Photo credit: iputmylifeonashelf.com

Never finished Fontainebleau casino on the Las Vegas Strip agrees to cover itself up

LAS VEGAS — The nearly built but never finished Fontainebleau casino-hotel high-rise is getting covered up to spruce up the view on the Las Vegas Strip.

A Clark County commissioner turned a relatively routine request for an off-site improvement bond extension into an opportunity to compel the property’s owner to cover up part of the unsightly construction site that has been visible for several years, rising 63-stories above the Strip.

“I’m trying to at least beautify,” said Commissioner Chris Giunchigliani (joon-kihl-ee-AH’-nee). The focus of the latest fix “is really that gaping hole that faces Las Vegas Boulevard.”

Construction on the 3,900-room property stopped in 2009. A year later, billionaire investor Carl Icahn bought the $2.9 billion development out of bankruptcy for $150 million.

The county inspects the site once a month, and there are no structural issues, Giunchigliani said.

“It really is in very good shape,” she said.
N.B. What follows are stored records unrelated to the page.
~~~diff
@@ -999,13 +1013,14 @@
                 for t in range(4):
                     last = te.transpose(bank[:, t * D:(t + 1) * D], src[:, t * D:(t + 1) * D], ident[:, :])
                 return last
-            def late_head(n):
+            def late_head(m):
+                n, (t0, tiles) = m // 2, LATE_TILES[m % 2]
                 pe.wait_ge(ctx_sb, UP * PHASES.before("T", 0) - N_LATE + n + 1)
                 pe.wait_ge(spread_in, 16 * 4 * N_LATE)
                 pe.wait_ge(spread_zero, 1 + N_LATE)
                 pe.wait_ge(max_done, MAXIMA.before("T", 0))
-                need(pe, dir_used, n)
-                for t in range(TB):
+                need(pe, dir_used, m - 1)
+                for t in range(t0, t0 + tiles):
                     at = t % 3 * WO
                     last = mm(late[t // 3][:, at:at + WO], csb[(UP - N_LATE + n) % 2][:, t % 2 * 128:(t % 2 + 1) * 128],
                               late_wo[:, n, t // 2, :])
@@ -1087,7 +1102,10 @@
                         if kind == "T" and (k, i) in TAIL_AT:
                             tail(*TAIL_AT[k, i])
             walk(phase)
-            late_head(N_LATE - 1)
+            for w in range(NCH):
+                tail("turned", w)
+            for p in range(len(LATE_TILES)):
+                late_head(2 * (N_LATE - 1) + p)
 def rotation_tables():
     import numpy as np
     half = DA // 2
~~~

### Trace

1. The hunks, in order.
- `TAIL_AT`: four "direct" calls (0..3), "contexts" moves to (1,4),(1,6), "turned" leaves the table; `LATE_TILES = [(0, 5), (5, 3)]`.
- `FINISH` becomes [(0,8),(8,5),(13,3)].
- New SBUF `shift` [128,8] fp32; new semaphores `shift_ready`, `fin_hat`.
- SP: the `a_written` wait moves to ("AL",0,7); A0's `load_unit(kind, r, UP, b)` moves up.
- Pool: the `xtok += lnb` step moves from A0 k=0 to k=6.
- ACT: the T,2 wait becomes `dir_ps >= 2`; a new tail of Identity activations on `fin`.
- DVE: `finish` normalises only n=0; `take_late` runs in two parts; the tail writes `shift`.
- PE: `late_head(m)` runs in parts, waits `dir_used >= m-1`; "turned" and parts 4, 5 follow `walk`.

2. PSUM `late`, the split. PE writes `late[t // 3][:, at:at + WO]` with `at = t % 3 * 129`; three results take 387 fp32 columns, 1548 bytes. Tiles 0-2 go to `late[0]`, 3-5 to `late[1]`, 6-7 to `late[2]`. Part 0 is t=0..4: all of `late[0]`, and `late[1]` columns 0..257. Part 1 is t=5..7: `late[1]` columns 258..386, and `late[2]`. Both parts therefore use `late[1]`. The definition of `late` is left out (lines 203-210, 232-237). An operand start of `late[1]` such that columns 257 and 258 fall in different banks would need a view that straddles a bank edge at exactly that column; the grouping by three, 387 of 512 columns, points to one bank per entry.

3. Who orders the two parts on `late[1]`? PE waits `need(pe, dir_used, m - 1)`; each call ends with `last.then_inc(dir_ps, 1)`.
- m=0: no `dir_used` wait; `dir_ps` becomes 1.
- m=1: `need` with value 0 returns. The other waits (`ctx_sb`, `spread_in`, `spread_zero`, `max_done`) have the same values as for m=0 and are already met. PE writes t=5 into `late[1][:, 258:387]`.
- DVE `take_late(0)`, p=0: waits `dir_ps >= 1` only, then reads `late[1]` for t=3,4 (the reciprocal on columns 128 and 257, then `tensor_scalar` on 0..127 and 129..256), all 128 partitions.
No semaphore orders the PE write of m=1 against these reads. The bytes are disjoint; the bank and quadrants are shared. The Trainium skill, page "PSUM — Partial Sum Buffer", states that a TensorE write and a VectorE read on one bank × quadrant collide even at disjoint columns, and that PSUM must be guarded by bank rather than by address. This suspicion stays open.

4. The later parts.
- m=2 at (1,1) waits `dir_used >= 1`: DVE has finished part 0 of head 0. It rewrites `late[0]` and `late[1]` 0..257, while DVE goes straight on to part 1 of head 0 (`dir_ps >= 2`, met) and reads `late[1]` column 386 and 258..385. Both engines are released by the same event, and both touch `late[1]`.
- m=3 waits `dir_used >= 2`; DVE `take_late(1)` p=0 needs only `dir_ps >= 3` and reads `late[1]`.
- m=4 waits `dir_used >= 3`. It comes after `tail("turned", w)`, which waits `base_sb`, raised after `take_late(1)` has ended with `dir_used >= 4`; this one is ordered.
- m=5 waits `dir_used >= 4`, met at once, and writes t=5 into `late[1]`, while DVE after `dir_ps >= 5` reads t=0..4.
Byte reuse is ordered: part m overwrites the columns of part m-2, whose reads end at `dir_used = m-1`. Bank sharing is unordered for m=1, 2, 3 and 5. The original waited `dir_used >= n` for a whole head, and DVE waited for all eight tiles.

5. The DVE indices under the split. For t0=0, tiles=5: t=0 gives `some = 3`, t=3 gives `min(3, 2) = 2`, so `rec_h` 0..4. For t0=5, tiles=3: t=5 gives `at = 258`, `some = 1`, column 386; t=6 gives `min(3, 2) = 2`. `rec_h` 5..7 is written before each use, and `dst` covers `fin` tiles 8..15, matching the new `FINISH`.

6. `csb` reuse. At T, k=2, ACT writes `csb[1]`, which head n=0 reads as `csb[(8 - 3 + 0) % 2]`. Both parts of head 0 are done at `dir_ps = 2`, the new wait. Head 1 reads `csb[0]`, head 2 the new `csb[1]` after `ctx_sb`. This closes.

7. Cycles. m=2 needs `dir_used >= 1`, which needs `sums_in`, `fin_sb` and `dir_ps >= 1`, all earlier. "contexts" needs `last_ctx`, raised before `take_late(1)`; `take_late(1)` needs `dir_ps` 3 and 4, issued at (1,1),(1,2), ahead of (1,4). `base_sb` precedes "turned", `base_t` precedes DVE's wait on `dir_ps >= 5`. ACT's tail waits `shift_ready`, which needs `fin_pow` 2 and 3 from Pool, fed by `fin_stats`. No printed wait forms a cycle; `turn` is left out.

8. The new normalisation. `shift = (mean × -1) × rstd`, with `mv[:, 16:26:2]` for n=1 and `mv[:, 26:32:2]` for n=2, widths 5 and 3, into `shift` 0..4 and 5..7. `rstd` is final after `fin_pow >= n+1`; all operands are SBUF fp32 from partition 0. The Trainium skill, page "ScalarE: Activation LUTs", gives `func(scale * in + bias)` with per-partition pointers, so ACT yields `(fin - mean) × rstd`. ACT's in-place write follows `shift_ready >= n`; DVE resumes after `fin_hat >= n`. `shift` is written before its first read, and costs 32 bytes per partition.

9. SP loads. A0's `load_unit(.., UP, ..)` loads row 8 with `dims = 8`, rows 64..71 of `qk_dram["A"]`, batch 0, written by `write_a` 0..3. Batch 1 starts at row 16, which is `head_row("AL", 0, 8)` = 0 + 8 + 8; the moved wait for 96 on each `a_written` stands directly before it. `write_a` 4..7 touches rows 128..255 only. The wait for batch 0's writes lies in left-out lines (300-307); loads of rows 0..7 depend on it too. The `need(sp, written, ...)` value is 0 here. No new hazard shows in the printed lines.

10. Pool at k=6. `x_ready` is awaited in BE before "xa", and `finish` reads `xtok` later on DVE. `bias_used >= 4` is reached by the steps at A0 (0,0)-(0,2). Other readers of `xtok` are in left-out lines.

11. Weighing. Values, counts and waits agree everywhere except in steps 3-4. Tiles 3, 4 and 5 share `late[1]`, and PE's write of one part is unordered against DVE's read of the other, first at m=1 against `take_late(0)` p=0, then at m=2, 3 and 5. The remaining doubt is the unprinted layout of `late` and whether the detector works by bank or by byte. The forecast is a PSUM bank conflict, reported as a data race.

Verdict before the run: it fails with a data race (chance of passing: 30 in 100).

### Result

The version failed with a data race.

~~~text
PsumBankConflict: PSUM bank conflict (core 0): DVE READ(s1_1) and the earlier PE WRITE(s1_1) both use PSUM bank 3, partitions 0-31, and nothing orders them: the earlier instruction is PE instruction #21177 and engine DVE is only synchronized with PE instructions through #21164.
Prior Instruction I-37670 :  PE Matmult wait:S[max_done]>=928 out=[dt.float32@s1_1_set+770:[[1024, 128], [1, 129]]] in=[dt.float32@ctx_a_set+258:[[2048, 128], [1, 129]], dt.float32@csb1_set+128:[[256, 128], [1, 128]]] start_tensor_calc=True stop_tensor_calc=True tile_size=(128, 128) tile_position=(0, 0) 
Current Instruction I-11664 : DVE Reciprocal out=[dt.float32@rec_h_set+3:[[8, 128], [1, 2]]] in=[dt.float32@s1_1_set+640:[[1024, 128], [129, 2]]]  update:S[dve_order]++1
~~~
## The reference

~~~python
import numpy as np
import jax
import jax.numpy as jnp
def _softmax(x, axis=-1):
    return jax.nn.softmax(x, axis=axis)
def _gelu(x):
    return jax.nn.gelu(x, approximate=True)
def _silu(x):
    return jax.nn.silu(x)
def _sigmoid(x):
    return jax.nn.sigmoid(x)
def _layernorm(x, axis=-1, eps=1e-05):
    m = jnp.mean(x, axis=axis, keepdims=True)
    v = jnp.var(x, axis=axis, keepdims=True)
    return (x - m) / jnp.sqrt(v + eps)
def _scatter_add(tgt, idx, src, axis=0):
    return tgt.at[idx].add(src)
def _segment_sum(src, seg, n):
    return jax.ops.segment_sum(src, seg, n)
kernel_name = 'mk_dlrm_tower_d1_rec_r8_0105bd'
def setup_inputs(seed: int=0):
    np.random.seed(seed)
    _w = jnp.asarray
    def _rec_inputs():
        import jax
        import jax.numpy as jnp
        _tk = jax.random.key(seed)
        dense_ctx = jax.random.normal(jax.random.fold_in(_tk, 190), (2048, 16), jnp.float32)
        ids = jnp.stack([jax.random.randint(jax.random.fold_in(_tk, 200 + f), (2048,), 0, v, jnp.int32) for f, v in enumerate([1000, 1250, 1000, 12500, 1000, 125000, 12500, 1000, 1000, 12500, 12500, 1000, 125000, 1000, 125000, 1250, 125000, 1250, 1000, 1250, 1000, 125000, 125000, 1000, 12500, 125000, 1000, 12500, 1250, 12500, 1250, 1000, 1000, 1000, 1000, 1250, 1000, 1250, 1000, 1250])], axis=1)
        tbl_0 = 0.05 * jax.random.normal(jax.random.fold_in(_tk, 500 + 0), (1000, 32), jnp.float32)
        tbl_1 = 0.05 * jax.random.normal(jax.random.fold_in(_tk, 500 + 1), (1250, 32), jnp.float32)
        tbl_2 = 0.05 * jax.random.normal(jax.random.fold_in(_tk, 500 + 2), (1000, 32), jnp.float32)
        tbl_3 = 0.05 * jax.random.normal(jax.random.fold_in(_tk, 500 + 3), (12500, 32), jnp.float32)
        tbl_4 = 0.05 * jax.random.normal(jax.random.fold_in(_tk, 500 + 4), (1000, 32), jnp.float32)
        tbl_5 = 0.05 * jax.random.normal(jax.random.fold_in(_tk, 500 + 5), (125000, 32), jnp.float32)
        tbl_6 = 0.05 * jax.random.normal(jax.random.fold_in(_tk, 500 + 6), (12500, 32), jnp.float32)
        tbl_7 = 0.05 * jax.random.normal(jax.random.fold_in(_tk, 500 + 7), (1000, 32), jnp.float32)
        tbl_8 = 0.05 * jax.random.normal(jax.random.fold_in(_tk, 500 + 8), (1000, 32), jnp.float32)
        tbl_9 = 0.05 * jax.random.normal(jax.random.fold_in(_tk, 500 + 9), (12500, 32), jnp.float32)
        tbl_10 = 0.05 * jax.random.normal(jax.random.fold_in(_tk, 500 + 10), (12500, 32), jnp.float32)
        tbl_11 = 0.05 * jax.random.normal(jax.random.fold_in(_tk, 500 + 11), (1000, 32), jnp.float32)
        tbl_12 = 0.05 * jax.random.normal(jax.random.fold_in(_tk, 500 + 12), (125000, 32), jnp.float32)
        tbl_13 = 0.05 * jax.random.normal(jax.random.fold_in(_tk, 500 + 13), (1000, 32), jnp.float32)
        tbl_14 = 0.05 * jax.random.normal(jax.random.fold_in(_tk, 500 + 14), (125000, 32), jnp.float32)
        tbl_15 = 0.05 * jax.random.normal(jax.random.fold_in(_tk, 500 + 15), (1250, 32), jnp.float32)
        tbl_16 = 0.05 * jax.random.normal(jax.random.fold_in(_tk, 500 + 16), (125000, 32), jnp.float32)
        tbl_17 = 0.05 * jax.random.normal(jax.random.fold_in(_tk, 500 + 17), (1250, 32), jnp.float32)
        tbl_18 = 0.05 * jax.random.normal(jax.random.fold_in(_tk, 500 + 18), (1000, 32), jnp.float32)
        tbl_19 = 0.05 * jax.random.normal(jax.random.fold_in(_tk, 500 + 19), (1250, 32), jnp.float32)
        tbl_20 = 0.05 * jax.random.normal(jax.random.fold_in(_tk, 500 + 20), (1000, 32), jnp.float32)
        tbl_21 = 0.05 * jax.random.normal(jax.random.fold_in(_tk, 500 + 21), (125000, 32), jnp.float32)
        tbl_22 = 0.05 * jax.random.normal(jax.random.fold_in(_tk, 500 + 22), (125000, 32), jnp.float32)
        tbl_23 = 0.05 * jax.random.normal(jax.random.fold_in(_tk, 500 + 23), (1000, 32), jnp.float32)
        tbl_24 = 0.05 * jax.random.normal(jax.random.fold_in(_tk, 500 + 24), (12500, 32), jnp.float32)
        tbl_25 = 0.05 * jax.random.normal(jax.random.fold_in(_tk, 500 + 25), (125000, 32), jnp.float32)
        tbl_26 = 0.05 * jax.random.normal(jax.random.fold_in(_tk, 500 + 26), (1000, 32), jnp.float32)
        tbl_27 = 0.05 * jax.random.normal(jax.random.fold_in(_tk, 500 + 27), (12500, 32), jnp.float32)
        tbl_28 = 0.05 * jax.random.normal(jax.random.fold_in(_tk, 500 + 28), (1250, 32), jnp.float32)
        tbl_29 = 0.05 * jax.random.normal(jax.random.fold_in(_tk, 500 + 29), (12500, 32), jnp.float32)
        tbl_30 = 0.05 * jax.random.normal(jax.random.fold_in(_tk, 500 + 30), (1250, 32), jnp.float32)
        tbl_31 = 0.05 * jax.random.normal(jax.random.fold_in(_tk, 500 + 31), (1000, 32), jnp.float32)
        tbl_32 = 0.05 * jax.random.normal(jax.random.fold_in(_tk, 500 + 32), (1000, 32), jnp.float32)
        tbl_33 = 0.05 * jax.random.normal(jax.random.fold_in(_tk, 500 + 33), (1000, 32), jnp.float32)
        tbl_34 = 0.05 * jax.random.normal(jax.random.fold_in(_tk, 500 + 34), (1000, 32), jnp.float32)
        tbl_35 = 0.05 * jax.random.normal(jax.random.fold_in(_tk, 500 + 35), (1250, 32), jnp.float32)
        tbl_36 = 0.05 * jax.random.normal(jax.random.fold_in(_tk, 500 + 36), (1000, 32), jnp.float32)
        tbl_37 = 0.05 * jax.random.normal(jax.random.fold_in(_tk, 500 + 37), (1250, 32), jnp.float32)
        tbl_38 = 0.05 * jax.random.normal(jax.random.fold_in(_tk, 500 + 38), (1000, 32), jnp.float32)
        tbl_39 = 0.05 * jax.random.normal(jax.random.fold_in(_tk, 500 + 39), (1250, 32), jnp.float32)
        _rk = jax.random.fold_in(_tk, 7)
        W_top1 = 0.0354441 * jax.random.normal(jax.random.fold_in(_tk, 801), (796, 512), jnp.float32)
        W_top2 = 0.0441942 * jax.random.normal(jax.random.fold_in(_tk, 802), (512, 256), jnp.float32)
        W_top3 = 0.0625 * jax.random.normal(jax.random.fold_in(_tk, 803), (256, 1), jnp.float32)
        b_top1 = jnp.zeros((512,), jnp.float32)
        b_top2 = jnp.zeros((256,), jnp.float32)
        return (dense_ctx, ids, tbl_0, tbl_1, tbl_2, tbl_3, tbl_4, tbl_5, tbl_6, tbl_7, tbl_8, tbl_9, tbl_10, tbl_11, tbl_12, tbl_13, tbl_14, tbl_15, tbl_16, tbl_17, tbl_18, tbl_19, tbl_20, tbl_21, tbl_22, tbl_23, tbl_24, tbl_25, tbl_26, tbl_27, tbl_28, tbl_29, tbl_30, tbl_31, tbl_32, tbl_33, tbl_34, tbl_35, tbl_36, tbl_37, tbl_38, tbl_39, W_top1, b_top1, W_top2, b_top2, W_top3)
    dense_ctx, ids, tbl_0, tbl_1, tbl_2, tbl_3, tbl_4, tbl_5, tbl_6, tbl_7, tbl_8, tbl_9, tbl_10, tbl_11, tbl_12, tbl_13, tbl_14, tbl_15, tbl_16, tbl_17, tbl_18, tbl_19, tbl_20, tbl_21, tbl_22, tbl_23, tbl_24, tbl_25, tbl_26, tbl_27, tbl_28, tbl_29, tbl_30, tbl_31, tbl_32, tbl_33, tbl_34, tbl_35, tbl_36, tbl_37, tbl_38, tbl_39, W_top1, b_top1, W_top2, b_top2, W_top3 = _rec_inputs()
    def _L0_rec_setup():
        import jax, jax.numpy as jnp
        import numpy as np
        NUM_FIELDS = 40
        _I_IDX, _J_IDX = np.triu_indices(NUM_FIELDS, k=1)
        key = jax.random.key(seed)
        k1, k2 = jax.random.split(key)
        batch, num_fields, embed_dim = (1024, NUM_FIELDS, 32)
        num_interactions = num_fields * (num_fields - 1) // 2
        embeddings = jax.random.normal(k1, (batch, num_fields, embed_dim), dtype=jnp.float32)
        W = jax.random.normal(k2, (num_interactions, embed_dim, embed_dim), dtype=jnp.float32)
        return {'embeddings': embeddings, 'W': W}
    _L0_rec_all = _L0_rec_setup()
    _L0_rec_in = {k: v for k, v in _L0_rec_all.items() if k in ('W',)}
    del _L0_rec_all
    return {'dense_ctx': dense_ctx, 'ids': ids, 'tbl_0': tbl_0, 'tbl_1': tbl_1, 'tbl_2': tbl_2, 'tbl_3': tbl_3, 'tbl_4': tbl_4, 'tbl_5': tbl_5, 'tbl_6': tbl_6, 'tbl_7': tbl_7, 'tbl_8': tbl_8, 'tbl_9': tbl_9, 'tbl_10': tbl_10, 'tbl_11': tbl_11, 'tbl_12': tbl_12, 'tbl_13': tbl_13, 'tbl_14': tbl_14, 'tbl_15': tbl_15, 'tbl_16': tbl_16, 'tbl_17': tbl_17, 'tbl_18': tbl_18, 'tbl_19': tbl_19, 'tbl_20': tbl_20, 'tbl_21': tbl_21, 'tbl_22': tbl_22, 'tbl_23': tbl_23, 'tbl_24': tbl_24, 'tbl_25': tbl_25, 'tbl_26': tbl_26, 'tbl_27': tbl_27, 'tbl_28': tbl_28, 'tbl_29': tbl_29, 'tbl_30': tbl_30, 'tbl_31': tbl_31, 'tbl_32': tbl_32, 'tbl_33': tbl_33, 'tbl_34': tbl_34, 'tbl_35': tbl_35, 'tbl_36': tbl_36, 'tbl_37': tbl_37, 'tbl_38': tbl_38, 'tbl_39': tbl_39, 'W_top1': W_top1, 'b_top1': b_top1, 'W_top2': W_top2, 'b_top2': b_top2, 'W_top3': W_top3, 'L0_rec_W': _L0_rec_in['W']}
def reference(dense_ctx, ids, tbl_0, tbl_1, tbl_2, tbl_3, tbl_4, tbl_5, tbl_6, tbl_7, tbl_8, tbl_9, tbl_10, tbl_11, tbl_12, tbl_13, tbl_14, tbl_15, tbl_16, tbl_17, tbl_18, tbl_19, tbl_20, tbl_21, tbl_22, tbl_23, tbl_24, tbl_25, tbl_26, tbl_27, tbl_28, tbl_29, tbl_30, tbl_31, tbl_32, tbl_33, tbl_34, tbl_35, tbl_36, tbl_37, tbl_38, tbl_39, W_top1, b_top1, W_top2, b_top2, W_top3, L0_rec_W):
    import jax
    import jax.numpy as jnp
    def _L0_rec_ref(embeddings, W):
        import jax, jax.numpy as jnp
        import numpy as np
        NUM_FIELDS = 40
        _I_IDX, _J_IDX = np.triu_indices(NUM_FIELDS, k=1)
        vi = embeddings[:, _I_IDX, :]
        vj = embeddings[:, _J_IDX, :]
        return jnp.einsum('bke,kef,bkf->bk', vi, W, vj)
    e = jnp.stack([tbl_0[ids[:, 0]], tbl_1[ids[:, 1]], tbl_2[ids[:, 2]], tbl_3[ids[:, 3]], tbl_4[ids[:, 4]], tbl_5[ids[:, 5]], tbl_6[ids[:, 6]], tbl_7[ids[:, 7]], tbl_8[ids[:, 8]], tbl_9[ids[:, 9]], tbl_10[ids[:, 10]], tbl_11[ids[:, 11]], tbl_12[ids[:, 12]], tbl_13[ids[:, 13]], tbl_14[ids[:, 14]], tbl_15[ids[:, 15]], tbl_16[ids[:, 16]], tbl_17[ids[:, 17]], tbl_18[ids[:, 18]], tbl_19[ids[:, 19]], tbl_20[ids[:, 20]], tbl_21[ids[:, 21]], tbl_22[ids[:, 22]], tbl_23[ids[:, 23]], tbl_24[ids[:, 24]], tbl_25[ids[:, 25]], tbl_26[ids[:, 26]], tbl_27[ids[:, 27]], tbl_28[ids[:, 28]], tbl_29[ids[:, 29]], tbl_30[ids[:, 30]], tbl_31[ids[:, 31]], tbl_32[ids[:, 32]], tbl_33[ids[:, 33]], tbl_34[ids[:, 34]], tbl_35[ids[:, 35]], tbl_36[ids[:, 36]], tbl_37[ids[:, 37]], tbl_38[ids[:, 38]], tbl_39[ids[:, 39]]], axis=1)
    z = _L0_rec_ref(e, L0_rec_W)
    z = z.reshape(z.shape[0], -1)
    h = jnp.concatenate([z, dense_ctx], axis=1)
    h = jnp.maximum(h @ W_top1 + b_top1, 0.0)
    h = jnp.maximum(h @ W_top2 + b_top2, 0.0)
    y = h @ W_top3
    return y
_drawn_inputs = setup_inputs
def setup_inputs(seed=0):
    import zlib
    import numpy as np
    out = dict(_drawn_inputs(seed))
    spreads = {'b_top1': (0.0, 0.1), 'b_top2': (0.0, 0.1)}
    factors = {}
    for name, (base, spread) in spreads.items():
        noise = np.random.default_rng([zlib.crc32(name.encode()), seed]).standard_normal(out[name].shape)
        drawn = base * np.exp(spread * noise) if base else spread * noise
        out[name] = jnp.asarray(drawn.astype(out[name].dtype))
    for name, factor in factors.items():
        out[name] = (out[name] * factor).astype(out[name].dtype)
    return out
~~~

On a single finished floor, “it looks beautiful inside. Not a crack no flaws.”

But outside, the site is in need of some cosmetic enhancement, and Giunchigliani said the deal for the fix was a year in the making.

Other under-construction properties along the Strip have agreed to cover up unsightliness, including The Venetian, which covered up a tower that was never finished, and Boyd Gaming Corp., which sold its Echelon project to the Genting Group before it needed to cover up that site.

If she and other commissioners had voted down the extension, the company would have lost access to the bond money already set aside and the county could have started making off-site improvements to the public areas around the site itself.

“I think they realized I was serious,” she said.

County commissioners voted Wednesday to approve the extension, and the company agreed to submit plans in 90 days to cover up the first three floors of the structure on the side facing the Strip and fix it within six months.

The company had already sought and received an extension for its off-site improvement bond five times since 2008, and the county’s public works department denied its latest request in June 2014.

“Staff believes the developer has had sufficient time to complete the project,” the staff report for Wednesday’s county meeting said.

Icahn NV Gaming Acquisition LLC said the economic timing still wasn’t right to finish the casino-hotel.

Giunchigliani agreed, adding that now wouldn’t be the time to “swamp that corner with too many rooms,” considering the sprawling Resorts World project and Alon Las Vegas casino-resort are expected to open by 2018.